5. Anybody can be a star on outdoor TV
Millions of young city kids an unemployed college grads yearn to be TV stars who do virtually nothing, like Kim Kardashian and her sisters. Just look at how many people line up for American Idol auditions, most knowing full well they can't sing a lick, but just looking for that two-minute shot in front of a camera.
With at least four networks dedicated to hunting and fishing programming, and a number of other cable and regional networks airing hours of the same type of programs, it sometimes seems like nearly any guy or girl with the money and energy can have their own show on outdoor TV. Nothing works an out-of-work drama grad more than watching someone like Spook Spann or Jimmy Big Time rocking the tube four to five times a week.
6. We have cooler camo
There have been a few periods in my lifetime where fashionistas have rediscovered the trending appeal of the old woodland camouflage that used to be found in military surplus stores. The patterns frequently show up on jeans, jackets, belts, boots, purses and scrunchies. Variations on the green-and-brown pattern have turned up in virtually every color of the rainbow, but when it comes to naturalistic realism, nothing beats the photorealistic patterns kicked out by Mossy Oak and Realtree.
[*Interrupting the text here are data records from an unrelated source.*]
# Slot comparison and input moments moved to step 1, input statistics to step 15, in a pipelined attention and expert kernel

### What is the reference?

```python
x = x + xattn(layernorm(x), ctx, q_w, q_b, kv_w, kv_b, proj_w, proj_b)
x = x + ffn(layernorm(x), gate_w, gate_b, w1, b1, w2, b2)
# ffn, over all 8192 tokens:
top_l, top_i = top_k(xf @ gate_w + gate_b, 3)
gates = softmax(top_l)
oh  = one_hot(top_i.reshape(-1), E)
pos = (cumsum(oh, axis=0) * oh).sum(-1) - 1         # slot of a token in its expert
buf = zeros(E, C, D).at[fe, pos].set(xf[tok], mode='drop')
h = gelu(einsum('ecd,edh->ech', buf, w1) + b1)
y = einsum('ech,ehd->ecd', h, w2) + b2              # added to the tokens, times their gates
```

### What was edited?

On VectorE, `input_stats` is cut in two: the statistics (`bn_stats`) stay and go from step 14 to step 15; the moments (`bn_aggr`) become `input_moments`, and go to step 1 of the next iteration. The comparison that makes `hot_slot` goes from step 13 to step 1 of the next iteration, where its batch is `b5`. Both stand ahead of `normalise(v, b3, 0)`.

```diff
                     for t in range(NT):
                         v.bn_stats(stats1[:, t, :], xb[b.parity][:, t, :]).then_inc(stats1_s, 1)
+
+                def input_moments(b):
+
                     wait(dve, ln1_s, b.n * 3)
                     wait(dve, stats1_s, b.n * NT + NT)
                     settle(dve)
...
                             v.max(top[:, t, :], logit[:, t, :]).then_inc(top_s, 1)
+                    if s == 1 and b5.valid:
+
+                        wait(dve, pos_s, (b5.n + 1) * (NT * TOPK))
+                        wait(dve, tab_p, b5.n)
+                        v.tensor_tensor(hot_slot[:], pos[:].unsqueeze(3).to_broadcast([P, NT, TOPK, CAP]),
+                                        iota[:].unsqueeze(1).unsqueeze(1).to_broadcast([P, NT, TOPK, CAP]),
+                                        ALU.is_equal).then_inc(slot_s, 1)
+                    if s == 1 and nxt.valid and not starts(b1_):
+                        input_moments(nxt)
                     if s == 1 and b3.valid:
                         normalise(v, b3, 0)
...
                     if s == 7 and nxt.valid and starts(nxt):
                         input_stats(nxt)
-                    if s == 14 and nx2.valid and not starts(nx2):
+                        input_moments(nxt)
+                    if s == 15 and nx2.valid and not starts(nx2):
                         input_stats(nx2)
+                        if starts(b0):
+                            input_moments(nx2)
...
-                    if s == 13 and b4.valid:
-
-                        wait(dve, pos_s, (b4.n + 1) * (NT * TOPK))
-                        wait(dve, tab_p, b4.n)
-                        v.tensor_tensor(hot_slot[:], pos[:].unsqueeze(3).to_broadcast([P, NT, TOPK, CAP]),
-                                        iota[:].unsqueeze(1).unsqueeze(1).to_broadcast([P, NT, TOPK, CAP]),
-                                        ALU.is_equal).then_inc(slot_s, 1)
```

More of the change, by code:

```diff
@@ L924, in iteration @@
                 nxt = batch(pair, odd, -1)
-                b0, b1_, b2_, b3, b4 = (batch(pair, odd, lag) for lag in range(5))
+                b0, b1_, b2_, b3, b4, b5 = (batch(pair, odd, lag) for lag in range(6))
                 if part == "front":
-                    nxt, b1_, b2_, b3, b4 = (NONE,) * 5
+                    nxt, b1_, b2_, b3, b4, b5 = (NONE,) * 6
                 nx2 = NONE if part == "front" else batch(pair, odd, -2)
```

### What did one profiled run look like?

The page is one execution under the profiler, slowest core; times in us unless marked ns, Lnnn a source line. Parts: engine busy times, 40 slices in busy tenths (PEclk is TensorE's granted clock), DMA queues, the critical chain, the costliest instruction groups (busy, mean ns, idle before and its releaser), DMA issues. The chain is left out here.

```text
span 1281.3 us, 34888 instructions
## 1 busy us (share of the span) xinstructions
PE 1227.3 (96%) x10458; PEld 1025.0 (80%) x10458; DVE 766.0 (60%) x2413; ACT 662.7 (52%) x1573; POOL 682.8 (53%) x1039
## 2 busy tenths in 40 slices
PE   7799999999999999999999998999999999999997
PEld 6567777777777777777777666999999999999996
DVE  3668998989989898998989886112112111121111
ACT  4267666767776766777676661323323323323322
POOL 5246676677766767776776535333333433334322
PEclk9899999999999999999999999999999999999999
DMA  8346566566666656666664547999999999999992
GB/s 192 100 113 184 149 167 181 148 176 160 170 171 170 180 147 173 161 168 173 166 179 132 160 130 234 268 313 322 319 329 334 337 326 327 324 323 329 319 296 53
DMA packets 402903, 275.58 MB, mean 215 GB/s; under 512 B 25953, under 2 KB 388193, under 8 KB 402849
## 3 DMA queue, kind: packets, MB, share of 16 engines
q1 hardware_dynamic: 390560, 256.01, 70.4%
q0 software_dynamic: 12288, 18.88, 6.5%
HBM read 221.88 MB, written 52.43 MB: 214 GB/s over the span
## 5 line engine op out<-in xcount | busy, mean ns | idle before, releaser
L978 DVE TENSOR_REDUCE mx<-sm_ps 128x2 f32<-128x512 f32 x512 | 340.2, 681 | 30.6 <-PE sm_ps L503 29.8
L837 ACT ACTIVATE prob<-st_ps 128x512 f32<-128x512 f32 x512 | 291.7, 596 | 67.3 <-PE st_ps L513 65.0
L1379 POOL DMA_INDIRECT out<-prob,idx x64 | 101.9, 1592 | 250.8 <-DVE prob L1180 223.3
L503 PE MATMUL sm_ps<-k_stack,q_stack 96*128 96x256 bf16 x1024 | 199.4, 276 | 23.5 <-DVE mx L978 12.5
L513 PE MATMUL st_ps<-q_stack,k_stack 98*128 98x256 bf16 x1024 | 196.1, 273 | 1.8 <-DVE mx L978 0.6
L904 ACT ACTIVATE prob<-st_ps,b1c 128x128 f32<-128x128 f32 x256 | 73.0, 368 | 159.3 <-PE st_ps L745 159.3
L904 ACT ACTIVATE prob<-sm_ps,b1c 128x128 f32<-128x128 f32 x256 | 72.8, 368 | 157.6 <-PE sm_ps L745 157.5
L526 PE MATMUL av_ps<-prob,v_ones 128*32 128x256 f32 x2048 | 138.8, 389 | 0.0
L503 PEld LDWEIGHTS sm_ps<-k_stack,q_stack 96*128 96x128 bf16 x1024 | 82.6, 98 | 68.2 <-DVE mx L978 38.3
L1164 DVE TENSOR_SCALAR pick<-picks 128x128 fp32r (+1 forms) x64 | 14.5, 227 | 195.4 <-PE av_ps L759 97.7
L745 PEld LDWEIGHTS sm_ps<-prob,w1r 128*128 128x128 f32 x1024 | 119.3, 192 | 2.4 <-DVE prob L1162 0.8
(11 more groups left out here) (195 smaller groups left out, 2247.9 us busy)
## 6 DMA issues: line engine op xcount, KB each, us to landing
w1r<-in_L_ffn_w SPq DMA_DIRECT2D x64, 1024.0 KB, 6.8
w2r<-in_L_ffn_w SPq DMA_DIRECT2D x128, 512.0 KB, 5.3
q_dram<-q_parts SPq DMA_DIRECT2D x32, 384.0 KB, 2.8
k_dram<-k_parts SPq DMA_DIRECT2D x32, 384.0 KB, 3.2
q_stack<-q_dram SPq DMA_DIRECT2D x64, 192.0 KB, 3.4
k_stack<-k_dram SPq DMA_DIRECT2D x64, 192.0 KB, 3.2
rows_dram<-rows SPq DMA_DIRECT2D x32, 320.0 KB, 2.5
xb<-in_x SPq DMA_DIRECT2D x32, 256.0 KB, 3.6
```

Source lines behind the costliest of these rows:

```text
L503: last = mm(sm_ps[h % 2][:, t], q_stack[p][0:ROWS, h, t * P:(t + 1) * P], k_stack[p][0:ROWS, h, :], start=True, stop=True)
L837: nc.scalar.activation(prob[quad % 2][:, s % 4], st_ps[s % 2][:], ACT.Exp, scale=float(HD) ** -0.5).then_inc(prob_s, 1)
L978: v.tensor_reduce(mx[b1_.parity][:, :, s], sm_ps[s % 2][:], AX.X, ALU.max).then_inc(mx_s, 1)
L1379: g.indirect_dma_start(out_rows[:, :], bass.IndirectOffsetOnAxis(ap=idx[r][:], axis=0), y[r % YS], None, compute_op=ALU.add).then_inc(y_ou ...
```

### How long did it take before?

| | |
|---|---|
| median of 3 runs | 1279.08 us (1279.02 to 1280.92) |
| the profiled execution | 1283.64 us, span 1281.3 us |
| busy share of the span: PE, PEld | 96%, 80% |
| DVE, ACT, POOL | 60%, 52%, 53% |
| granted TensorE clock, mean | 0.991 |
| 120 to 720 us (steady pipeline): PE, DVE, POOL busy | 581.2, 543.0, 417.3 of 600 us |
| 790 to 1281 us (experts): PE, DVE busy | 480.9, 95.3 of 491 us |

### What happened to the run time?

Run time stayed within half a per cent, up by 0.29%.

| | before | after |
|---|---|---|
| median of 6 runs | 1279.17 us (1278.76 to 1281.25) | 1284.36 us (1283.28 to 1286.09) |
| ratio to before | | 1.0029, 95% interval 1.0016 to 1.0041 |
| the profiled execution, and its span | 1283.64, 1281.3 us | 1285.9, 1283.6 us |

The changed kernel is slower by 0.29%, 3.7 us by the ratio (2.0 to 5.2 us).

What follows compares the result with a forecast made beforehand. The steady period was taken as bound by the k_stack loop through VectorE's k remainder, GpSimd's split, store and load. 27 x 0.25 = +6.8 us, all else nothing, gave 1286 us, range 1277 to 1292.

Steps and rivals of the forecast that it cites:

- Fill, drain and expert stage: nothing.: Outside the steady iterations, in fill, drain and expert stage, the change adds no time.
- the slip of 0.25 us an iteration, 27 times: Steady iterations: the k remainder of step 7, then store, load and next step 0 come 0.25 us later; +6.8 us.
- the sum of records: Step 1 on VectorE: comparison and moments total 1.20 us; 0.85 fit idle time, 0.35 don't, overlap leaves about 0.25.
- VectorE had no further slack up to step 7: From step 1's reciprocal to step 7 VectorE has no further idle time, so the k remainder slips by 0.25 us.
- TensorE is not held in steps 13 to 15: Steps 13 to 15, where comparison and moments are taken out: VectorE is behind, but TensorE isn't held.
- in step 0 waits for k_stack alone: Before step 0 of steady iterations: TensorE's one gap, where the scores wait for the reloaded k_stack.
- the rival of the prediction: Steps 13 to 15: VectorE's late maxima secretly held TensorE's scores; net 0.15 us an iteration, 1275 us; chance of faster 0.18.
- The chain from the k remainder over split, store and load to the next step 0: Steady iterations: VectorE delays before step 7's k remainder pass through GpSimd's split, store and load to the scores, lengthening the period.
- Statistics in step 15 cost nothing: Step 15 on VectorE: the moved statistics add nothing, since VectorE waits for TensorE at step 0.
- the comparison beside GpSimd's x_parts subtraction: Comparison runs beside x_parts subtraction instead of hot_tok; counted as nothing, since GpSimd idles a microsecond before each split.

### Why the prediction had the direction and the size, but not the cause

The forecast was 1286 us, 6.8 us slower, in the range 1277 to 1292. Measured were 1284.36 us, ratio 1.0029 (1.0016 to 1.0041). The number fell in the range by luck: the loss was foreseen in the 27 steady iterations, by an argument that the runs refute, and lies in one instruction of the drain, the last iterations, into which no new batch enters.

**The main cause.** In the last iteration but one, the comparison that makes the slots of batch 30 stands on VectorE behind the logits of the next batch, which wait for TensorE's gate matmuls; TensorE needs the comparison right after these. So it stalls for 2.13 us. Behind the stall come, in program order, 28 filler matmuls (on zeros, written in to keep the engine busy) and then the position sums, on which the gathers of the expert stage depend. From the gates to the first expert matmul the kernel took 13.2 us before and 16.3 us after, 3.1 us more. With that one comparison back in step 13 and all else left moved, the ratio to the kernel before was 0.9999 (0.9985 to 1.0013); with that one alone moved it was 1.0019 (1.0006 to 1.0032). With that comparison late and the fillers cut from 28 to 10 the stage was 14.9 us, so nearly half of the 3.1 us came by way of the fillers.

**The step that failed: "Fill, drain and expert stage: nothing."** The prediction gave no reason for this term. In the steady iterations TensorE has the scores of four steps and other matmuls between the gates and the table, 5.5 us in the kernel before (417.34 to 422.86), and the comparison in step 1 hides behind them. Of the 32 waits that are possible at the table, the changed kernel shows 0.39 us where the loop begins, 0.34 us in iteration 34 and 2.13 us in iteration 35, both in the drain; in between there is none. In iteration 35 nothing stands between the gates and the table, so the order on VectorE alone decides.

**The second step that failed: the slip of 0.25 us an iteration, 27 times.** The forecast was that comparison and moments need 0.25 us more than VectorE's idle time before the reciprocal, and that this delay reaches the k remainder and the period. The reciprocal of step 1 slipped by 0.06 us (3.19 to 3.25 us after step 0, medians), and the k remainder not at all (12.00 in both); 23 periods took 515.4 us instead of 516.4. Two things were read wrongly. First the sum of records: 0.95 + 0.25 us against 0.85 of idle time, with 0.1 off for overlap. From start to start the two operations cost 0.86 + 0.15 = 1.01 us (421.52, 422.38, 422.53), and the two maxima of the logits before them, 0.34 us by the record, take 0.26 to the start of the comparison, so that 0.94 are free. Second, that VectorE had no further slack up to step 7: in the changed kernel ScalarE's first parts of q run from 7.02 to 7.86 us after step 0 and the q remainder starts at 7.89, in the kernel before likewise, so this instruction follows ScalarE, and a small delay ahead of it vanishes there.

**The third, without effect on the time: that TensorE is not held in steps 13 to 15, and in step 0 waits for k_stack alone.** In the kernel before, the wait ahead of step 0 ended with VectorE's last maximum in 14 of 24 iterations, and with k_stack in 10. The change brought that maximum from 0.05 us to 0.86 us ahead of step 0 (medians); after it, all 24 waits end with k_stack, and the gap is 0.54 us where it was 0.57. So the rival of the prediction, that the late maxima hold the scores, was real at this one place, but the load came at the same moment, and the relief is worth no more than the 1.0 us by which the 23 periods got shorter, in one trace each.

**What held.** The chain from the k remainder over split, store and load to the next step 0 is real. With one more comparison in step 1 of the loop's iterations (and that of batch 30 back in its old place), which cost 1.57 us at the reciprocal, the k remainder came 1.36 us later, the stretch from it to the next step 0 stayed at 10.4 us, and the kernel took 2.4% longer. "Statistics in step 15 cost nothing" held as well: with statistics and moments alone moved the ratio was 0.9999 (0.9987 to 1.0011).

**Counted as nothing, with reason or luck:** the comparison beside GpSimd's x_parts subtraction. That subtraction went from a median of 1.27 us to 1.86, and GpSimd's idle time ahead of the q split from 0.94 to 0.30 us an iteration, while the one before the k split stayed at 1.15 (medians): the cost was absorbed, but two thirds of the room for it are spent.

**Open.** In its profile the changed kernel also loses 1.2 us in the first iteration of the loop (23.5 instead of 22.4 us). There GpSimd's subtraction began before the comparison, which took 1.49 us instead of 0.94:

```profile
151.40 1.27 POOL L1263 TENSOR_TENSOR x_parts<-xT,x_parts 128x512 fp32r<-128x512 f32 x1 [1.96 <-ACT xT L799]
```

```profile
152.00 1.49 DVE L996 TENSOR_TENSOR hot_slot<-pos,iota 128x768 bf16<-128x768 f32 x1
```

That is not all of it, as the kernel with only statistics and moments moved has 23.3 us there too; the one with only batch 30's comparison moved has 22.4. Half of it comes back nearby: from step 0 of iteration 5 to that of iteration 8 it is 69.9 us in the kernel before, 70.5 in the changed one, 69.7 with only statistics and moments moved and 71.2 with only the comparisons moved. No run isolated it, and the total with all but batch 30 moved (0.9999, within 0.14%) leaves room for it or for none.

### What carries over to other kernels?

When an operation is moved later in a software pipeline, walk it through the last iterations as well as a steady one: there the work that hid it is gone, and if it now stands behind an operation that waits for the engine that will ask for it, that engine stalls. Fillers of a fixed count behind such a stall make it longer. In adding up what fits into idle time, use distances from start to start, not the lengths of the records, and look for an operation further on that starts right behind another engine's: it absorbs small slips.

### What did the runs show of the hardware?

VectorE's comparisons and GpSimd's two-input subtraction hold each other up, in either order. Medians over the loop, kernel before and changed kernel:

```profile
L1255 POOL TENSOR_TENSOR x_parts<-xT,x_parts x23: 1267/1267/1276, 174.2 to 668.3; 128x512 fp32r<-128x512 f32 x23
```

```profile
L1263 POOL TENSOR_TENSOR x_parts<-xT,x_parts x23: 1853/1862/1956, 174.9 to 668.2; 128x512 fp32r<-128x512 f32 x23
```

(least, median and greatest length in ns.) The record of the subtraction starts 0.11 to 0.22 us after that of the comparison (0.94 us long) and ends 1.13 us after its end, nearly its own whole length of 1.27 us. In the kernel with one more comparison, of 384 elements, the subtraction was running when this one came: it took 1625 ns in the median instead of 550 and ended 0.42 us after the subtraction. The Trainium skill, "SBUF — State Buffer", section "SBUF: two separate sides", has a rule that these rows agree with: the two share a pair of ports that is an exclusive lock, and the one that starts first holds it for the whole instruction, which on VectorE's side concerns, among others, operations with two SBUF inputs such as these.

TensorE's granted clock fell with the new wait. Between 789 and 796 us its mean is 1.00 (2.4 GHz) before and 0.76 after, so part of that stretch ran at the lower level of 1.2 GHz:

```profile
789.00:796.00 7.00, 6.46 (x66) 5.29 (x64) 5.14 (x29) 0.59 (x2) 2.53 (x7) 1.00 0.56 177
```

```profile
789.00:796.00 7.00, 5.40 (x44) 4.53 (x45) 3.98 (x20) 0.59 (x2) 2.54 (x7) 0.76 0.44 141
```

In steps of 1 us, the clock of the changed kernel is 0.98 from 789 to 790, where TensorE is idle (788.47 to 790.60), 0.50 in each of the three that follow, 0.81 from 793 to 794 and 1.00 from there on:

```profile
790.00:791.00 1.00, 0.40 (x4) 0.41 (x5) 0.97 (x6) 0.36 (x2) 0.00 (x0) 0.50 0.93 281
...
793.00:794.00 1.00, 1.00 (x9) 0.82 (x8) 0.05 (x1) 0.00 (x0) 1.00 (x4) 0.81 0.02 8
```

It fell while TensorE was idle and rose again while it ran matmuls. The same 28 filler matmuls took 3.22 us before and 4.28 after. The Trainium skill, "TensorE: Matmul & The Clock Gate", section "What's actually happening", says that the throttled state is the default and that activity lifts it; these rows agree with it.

Disagree? Tell you what. Put on some city camo — like a nice blue — and I'll bust out some Break-Up or Max4, and let's hit the wooded paintball range. I'm almost positive I will find you and light you up with multiple splotches, like Predator hammering Carl Weathers in some Central American jungle.
7. We get preferential treatment in parks during hunting season
With the wilderness becoming crowded by more strip malls, town centers and housing developments, deer, geese, bears and other critters have had little choice but to move into our parks and recreational areas where people like to play. And for the most part, they've done a darn good job at adapting to the situation.
But to deal with the conflicts caused by too much human-wildlife interaction, a lot of these parks have turned to managed hunts — which for the sake of bumbling nonhunters who would ignorantly speed-walk right into the middle of a hunt — are closed to everyone but those people hunting at the time. This irks the heck out of anti-hunters, who have to go walk their dogs or play disc golf somewhere else for a day or two. If they're jealous, they're always welcome to take a hunter ed course, toss on some orange and climb into a stand.
8. Hunters have co-opted the word 'outdoors '
Everyone loves the idea of the outdoors, even if they don't really understand it or want to spend time in its purest, most raw state — that is, as an active player in the whole predator-prey relationship.
Don't believe me? Just take a cruise past the entrance of some of our nation's finest and newest golf courses and McMansion neighborhoods, and you'll find names like Hunter's Glen, Deer Chase or Fox Run, for example. City folks love the rugged image of the outdoorsman chopping wood, carving out the land and standing tall among the wilderness, but too many of them only want to experience it in the pages of Southern Living, from the bug-free safety of a screened-in porch or from the climate-controlled interior of a Lexus rambling down a paved road at Yellowstone.
Despite this, it irks them that they can't claim the term 'outdoorsman ' for any of the activities they find acceptable. Whether you camp, hike, kayak or rock climb, you still aren't an outdoorsman. Nope. That term is reserved for a hunter — and our consumptive angling brethren — and nobody else.